A pro-Democracy newspaper has been raided again, and the editorial team warns press freedoms in Hong Kong are under threat like never before.
Nine months after the Apple Daily newsroom was raided, hundreds of officers again swept the office and arrested five top executives under national security charges.
The paper and its jailed owner Jimmy Lai have long been a thorn in Beijing’s side with unapologetic support for the financial hub’s pro-democracy movement.
Five hundred police sifted through reporters computers and notebooks.
Hong Kong police said 500 officers raided the anti-government tabloid’s Tseung Kwan O office,, going through reporters’ documents and notes.
Apple Daily streamed the event live online.
Police raid the Apple Daily newsroom
Dawn operation
More than 500 officers conducted a dawn operation which authorities said was sparked by articles Apple Daily had published “appealing for sanctions” against Hong Kong and China’s leaders.
Pictures published by Apple Daily showed police sitting at reporters’ desks and using their computers.

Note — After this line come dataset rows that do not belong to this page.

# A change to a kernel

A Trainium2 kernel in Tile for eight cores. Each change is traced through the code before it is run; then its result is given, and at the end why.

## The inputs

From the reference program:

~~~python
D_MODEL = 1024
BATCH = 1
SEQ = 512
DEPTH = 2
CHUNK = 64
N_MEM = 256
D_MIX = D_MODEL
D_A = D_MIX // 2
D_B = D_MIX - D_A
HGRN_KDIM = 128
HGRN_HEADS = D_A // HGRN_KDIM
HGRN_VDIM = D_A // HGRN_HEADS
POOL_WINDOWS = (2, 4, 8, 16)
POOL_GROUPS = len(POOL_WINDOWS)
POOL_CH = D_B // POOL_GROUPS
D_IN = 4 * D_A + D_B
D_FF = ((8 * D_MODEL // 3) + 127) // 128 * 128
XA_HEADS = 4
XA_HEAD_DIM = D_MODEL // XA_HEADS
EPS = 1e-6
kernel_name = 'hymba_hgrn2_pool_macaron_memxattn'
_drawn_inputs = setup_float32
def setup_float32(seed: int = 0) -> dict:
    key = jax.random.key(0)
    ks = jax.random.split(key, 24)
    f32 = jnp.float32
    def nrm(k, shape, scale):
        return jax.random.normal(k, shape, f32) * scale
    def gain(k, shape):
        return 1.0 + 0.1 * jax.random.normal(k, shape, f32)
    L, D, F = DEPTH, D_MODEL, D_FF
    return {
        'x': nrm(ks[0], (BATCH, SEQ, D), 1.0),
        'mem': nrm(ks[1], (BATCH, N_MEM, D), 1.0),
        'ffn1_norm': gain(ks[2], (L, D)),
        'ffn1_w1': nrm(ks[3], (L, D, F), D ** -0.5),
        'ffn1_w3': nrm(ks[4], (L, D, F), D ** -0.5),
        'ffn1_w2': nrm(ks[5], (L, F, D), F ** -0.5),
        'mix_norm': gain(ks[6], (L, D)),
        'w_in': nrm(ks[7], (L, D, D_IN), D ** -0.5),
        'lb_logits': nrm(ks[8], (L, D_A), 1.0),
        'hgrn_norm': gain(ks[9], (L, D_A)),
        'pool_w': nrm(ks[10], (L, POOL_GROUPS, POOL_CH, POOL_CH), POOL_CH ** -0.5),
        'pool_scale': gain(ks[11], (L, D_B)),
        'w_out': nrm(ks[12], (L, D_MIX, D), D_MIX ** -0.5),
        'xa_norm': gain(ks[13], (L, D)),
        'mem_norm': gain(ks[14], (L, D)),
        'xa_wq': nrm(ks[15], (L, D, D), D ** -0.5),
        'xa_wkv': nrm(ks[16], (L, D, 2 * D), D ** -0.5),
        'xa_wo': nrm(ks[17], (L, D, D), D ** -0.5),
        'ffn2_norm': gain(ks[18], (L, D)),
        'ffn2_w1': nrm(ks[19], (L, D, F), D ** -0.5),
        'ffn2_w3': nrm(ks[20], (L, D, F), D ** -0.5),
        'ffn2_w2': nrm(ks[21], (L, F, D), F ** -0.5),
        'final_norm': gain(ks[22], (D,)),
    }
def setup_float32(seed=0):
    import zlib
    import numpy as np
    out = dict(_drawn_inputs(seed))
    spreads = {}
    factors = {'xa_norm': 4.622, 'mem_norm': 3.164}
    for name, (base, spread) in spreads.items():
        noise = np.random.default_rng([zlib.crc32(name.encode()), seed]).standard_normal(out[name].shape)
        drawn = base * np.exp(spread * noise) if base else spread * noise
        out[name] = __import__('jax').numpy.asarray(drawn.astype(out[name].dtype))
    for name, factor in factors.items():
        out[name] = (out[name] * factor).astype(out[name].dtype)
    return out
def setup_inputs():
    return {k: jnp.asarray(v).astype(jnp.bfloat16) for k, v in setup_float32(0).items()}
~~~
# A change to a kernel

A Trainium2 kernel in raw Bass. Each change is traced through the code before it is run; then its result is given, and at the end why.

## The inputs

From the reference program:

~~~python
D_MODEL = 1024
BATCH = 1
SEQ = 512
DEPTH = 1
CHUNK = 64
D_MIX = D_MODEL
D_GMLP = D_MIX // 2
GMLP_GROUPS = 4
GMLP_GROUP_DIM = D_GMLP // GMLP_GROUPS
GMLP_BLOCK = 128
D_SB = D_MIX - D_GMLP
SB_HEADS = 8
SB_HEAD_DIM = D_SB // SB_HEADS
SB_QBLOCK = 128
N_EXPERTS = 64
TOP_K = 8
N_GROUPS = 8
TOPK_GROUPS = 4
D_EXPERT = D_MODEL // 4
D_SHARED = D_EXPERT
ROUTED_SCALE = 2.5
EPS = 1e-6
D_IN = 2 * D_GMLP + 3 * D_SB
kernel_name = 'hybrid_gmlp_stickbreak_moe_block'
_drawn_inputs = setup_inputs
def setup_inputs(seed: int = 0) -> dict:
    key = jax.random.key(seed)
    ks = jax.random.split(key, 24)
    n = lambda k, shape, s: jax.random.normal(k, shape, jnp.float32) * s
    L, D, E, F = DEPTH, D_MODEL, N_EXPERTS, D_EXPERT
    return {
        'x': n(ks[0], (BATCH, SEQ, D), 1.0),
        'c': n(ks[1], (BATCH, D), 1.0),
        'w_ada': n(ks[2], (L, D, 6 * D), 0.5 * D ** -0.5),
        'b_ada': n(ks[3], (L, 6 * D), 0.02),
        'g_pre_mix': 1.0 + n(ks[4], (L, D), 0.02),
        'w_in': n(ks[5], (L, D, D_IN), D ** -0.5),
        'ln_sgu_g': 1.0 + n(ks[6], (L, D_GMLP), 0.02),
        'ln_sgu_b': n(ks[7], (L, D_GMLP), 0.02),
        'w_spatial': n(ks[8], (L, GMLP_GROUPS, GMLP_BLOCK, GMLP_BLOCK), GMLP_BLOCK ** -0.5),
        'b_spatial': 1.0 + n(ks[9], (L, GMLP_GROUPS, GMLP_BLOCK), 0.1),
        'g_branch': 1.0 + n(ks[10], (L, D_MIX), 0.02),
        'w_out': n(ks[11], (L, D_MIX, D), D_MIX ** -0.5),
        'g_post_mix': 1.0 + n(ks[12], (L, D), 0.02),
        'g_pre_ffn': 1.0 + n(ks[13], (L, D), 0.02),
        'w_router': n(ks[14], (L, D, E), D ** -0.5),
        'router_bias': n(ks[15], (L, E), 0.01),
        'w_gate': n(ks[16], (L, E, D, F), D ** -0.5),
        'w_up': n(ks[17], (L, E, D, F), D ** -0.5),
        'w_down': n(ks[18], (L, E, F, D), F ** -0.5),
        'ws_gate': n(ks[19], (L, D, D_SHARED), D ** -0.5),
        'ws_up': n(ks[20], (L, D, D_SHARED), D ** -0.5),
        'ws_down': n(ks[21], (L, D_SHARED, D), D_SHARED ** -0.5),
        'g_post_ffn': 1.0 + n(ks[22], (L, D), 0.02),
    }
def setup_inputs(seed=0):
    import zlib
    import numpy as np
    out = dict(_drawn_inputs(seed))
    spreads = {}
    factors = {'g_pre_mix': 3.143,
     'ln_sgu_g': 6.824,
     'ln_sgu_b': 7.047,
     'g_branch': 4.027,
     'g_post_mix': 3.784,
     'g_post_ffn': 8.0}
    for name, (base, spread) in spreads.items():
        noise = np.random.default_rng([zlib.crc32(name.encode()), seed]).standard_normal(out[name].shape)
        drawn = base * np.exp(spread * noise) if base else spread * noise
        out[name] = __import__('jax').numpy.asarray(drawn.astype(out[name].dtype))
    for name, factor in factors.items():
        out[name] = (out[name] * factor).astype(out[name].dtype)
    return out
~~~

A person streaming a live feed for Apple Daily’s Facebook page said reporters were prevented from accessing certain floors or getting their equipment or notebooks.

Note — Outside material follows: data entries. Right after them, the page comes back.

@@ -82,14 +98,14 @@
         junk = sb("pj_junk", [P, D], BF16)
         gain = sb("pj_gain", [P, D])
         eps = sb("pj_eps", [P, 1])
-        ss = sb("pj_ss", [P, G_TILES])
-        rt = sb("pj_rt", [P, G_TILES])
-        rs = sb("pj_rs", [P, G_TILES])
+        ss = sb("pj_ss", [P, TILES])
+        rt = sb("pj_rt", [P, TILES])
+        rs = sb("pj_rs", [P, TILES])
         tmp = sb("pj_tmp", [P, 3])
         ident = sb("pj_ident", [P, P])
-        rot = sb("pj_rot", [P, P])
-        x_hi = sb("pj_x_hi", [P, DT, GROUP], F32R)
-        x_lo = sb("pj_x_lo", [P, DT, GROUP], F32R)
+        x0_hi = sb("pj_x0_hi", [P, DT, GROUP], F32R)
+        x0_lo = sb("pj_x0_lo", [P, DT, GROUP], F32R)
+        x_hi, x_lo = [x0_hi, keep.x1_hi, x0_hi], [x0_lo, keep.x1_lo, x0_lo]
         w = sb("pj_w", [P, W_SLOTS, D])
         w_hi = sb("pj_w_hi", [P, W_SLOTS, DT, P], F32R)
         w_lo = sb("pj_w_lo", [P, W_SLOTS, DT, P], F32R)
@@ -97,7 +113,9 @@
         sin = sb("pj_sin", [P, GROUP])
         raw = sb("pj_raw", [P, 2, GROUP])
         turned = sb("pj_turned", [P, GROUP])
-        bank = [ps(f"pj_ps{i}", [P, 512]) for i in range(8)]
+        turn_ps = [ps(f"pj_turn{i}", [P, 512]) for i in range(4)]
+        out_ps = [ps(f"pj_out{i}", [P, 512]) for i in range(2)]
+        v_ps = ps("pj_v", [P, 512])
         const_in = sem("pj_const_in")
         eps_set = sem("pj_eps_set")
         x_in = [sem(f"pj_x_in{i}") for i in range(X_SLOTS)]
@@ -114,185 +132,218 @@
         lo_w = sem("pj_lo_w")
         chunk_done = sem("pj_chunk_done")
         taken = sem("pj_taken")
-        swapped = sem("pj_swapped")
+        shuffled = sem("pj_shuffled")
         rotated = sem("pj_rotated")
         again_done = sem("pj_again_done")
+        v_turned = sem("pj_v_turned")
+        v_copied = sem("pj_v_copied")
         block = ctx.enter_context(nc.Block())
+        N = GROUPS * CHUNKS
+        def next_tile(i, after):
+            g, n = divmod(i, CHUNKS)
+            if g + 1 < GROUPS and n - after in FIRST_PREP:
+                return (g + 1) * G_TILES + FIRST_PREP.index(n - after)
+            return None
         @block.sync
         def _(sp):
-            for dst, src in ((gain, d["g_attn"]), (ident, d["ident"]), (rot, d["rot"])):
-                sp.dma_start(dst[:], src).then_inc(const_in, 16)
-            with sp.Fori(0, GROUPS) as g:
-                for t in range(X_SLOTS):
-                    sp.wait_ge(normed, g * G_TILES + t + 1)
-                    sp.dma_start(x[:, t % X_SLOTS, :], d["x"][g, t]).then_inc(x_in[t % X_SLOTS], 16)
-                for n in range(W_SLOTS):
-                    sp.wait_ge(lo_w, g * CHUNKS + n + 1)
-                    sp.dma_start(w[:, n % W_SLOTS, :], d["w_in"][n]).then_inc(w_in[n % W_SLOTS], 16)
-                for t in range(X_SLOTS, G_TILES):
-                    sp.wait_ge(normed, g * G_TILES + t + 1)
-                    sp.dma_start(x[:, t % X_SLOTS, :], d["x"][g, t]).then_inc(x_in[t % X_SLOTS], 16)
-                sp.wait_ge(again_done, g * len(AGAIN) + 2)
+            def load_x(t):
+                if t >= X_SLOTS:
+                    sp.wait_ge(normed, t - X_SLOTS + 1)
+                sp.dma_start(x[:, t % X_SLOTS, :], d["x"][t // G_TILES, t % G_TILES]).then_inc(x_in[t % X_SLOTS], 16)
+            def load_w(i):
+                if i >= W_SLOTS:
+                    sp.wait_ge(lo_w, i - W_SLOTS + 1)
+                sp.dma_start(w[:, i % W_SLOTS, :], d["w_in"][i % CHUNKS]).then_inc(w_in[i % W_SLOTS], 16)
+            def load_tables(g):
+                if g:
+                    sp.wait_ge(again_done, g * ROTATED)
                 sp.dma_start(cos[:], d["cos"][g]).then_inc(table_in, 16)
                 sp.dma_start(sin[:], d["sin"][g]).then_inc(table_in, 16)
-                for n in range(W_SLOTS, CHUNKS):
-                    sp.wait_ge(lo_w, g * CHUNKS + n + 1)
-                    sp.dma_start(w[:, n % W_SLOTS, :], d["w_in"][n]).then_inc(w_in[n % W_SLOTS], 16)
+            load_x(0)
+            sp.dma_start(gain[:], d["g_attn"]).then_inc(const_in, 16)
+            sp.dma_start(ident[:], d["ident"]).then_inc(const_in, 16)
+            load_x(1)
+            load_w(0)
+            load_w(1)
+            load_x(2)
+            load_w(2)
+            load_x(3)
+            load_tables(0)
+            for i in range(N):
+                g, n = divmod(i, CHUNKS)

In a message to readers, Apple Daily warned Hong Kong’s press freedoms are “hanging by a thread”.
Police say at least 30 articles published in 2019 may have breached national security by calling for foreign sanctions against the Hong Kong government.
This is the first time where authorities said news articles could potentially violate the security law.
Supt Li, who heads the police force’s national security department, said Secretary for Security John Lee had issued an order to freeze HK$18 million worth of assets.
Five people were arrested and money seized during the raids.
After the raid, reporters returned to a semi-gutted newsroom with the paper saying 38 computers were taken away.
Five executives of Apple Daily and Next Digital – editor-in-chief Ryan Law, chief executive Cheung Kim Hung, Chief Operating Officer Chow Tat Kuen, Deputy Chief Editor Chan Pui Man and Chief Executive Editor Cheung Chi Wai were detained.
The raid is the latest blow to media tycoon Jimmy Lai, the tabloid’s owner and a staunch Beijing critic.
Security Secretary John Lee describes the newsroom as a “crime scene” and says the operation is aimed at those who use reporting as a “tool to endanger” national security.
“We are talking about a conspiracy in which these suspects try to make use of journalistic work to collude with a foreign country or external element to impose sanctions or take hostile activities against Hong Kong and … China,” Mr Lee said.